We have recently studied the Parker field line tangling problem for coronal heating comprehensively via longtime high-resolution simulations of the dynamics of a coronal loop in Cartesian geometry within the framework of reduced magnetohydrodynamics (RMHD). Although the turbulent cascade prevents the magnetic field lines from becoming strongly entangled, current sheets are continuously formed and dissipated. Current sheets are the result of the nonlinear cascade that transfer energy from the scale of convective motions down to the dissipative scales, where it is finally converted to heat and/or particle acceleration.

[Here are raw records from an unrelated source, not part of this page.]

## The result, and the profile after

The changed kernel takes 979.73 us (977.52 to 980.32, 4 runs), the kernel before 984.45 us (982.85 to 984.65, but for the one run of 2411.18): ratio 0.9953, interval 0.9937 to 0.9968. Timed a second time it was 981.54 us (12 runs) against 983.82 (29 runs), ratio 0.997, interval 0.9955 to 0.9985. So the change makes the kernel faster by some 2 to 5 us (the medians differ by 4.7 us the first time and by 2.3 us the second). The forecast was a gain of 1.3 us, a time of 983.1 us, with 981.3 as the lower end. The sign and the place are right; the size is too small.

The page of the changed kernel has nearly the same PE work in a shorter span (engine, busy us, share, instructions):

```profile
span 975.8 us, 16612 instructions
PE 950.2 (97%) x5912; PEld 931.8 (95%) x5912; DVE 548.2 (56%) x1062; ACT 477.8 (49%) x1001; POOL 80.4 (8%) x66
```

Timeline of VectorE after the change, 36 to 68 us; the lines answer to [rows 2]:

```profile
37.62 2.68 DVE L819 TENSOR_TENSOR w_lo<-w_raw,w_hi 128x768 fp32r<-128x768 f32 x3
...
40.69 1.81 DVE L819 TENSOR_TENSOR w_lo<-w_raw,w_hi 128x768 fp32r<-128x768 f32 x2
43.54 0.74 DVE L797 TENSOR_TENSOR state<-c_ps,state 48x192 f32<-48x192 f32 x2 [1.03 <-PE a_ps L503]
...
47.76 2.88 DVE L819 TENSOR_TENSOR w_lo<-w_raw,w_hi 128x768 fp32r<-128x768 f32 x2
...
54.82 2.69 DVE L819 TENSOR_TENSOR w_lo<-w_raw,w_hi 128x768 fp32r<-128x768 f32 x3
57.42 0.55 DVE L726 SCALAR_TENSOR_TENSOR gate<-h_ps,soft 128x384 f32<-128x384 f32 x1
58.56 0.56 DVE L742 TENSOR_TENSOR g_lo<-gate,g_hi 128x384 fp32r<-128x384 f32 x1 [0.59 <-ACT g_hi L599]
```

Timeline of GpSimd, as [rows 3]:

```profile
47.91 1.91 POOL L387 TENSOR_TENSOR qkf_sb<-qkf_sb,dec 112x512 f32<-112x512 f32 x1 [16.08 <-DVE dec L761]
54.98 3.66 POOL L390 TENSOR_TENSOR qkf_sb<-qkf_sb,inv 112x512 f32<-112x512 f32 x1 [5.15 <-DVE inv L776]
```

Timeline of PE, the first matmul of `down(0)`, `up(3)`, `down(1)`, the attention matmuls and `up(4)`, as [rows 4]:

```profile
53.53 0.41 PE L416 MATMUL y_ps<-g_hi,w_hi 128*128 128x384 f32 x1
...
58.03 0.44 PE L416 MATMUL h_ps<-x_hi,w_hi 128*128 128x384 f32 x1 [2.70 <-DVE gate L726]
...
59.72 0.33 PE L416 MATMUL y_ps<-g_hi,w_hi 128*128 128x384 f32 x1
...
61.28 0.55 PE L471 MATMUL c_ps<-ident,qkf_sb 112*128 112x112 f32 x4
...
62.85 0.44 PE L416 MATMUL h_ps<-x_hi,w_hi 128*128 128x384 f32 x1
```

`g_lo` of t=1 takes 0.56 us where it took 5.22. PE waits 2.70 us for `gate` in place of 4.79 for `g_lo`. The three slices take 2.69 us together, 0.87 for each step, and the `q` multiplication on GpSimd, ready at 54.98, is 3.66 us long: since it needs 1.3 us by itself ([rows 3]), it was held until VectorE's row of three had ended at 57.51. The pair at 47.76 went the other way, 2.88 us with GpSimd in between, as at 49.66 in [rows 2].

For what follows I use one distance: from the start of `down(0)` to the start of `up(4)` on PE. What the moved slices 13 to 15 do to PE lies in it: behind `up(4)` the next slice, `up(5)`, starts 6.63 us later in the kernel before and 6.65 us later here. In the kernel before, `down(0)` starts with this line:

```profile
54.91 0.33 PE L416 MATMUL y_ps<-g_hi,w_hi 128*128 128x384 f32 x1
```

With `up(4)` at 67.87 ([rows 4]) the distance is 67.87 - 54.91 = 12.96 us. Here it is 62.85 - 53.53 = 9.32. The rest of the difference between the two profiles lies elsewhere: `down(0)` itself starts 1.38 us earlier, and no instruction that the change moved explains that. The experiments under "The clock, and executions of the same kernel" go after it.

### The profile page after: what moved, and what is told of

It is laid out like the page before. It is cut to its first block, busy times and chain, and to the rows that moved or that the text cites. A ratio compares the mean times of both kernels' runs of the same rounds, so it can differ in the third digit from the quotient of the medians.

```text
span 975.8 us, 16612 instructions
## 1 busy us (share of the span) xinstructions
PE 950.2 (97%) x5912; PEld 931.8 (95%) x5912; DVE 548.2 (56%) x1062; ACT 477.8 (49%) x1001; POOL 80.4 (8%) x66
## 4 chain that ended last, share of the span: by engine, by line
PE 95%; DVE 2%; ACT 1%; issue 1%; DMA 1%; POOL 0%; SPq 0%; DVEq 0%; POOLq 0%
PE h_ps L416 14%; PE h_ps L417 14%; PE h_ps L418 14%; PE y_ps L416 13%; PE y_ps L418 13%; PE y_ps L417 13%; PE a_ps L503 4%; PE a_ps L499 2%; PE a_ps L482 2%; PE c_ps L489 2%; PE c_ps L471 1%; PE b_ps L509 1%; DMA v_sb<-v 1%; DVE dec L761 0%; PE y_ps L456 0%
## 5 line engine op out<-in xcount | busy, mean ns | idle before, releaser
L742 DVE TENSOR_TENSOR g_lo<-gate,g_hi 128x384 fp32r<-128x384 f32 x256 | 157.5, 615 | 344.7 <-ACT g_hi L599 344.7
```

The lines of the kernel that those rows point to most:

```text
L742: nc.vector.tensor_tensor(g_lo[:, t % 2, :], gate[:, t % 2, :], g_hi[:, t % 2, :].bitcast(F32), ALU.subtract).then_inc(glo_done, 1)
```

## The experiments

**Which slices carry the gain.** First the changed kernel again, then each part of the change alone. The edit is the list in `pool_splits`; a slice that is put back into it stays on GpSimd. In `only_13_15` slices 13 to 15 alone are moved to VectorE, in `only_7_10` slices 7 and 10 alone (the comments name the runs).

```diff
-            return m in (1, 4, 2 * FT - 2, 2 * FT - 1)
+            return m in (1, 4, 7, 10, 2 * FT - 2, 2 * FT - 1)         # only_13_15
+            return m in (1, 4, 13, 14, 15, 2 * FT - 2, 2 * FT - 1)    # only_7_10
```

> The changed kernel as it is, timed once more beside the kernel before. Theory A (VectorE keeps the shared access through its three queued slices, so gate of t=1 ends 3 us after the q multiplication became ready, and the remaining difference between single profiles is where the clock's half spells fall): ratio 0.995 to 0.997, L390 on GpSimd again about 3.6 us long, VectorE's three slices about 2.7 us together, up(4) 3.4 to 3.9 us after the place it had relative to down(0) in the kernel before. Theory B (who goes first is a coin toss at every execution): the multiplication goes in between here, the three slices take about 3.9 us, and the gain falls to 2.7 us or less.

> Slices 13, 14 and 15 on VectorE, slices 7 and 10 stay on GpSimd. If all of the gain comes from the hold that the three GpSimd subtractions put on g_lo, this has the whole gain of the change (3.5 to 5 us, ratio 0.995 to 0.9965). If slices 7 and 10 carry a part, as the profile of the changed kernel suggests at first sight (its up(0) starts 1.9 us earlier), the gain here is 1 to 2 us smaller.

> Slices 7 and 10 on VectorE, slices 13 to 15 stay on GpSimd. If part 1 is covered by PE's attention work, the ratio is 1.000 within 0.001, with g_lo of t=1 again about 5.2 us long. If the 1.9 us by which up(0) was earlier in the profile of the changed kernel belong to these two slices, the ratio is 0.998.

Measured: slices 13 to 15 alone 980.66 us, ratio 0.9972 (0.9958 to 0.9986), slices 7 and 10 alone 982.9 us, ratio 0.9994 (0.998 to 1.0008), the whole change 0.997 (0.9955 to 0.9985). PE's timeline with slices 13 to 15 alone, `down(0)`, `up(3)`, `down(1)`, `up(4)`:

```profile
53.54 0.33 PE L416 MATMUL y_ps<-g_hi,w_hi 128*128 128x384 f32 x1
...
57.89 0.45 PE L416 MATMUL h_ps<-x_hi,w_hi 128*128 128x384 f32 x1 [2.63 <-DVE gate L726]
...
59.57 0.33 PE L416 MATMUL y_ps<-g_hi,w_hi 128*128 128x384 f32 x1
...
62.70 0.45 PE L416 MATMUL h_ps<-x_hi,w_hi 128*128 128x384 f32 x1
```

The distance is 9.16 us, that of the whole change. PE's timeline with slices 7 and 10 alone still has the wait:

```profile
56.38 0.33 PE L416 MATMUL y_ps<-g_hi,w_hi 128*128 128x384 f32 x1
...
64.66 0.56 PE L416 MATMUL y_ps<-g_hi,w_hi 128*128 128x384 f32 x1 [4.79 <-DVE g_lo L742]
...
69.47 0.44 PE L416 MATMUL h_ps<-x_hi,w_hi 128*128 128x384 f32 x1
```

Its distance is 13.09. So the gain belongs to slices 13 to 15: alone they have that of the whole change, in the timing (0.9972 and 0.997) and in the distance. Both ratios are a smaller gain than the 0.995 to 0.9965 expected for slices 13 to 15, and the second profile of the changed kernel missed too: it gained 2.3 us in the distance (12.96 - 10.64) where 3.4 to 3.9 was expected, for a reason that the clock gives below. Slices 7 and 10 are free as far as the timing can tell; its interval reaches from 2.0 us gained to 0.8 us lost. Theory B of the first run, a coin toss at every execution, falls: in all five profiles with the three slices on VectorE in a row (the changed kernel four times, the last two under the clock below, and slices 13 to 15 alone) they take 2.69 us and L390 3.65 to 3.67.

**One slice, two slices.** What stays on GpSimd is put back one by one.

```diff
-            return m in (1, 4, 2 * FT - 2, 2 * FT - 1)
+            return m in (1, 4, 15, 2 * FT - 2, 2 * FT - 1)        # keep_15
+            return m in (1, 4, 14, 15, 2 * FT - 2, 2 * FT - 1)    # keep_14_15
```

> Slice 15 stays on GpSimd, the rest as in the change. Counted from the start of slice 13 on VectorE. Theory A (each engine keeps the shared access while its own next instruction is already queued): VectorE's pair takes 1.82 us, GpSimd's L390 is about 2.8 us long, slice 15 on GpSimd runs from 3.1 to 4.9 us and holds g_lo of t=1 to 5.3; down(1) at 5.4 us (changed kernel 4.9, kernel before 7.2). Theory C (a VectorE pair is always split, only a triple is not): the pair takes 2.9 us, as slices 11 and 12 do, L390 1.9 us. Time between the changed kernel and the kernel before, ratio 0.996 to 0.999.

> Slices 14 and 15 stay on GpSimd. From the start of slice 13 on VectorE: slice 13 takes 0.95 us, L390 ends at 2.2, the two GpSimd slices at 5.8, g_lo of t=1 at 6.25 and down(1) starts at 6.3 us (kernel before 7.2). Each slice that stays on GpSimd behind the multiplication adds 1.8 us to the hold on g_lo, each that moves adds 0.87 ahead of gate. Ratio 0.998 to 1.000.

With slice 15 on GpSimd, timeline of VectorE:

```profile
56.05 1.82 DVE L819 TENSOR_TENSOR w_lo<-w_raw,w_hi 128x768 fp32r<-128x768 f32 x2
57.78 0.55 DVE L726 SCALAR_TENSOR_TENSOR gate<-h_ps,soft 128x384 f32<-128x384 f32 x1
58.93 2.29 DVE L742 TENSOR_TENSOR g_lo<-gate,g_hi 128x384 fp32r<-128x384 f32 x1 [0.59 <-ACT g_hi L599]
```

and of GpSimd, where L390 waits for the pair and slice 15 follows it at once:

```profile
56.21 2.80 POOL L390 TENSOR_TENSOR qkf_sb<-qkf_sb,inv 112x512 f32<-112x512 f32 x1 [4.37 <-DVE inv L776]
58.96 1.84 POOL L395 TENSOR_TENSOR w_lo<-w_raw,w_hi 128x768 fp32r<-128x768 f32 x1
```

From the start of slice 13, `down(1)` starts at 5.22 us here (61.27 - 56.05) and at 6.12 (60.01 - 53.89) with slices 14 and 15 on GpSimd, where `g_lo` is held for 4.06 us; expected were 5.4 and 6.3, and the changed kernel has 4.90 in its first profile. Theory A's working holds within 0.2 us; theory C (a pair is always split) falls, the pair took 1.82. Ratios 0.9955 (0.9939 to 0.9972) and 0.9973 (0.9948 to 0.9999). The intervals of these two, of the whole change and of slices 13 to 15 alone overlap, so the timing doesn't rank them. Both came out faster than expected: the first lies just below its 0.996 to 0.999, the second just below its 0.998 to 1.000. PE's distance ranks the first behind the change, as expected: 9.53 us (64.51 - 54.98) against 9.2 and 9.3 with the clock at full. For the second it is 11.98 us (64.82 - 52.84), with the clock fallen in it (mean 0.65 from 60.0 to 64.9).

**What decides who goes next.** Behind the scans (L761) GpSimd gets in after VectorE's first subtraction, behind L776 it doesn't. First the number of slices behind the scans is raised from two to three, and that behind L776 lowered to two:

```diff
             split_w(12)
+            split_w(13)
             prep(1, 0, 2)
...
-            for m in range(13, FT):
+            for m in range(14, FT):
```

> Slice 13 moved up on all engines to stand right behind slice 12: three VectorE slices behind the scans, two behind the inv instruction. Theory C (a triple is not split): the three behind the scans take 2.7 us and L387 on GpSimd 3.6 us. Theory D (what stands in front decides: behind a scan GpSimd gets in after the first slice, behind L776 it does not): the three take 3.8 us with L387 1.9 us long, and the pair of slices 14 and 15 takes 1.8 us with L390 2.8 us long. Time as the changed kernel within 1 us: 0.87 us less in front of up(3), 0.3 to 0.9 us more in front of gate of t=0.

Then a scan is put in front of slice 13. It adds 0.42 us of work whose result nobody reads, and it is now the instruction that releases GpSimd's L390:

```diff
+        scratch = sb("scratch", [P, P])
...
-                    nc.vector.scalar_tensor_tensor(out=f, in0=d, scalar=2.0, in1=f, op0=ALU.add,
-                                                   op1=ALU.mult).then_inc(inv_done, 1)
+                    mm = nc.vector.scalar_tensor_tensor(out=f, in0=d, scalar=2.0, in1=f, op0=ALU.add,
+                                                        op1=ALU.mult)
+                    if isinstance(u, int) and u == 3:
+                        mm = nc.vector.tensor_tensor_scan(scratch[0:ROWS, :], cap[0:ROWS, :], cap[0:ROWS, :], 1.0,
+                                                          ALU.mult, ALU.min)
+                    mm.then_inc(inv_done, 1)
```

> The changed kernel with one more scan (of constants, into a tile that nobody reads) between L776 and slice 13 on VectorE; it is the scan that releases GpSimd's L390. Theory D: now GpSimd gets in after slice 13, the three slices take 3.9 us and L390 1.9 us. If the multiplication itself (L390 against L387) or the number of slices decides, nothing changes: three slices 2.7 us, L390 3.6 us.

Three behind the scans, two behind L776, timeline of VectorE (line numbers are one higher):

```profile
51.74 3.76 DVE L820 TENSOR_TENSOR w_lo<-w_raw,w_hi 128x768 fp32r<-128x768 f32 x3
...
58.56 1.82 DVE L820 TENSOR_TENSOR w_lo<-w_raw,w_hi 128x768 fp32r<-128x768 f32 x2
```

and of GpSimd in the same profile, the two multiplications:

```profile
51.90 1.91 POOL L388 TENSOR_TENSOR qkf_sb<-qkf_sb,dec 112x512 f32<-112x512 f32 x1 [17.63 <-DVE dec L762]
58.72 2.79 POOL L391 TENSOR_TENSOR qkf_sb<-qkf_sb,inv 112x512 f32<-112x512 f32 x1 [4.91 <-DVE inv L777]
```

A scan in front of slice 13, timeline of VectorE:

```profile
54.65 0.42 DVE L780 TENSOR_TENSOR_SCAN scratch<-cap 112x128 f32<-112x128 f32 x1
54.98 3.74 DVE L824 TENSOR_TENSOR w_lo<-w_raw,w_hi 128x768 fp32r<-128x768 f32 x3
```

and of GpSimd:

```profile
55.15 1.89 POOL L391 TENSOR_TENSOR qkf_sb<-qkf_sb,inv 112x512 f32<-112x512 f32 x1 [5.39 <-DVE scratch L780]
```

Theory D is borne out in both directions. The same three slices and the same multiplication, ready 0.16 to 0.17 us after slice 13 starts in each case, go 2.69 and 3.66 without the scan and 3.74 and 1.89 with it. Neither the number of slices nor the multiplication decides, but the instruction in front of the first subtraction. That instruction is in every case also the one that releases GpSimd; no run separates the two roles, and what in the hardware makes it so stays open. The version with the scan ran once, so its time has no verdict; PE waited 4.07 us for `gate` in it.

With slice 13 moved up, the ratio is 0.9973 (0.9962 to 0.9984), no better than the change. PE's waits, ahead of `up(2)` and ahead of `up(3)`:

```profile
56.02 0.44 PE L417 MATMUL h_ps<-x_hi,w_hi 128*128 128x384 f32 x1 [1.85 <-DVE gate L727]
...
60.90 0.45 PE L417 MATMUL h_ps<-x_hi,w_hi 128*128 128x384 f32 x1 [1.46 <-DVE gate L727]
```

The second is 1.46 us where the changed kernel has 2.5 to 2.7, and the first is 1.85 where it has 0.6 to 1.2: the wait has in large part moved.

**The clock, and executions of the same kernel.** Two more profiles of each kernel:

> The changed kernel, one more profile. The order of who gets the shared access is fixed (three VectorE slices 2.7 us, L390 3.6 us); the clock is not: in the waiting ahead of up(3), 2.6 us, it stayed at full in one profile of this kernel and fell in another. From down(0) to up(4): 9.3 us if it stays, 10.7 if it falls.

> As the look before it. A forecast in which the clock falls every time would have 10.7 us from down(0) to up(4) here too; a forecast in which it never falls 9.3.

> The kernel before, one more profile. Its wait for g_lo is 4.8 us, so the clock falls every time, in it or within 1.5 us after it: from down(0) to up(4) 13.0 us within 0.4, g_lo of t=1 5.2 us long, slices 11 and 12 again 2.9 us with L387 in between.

We have derived scaling laws for this process which depend only on the ratio between the photospheric eddy turnover time and the loop Alfvén wave crossing time.
Along open field lines in the solar corona, nonlinear couplings are driven by reflection of Alfvén waves off the solar wind density gradients. I will also discuss simulations of this process using a simplified shell-model, starting from the coronal base up to 17 solar radii, well beyond the Alfvénnic critical point. Turbulent dissipation is found to account for at least half of the heating required to sustain the background imposed solar wind and its shape is found to be determined by the reflection-determined turbulent heating below 1.5 solar radii. Therefore reflection and reflection-driven turbulence are shown to play a key role in the acceleration of the fast solar wind and origin of the turbulent spectrum found at 0.3 AU in the heliosphere.
At smaller scales, Alfvénnic turbulence folds into wave-particle interactions. If time permits I will discuss interactions occurring through ion-cyclotron resonance and nonlinear trapping due to the growth of parametric instabilities. Cyclotron interactions control the evolution of the temperature anisotropy providing a perpendicular heating which contrasts the adiabatic cooling caused by the expansion of the solar wind. Ion-acoustic modes driven by parametric effects produce a velocity beam in the particle distribution function, and the resulting proton distribution functions are in reasonable agreement with Helios data.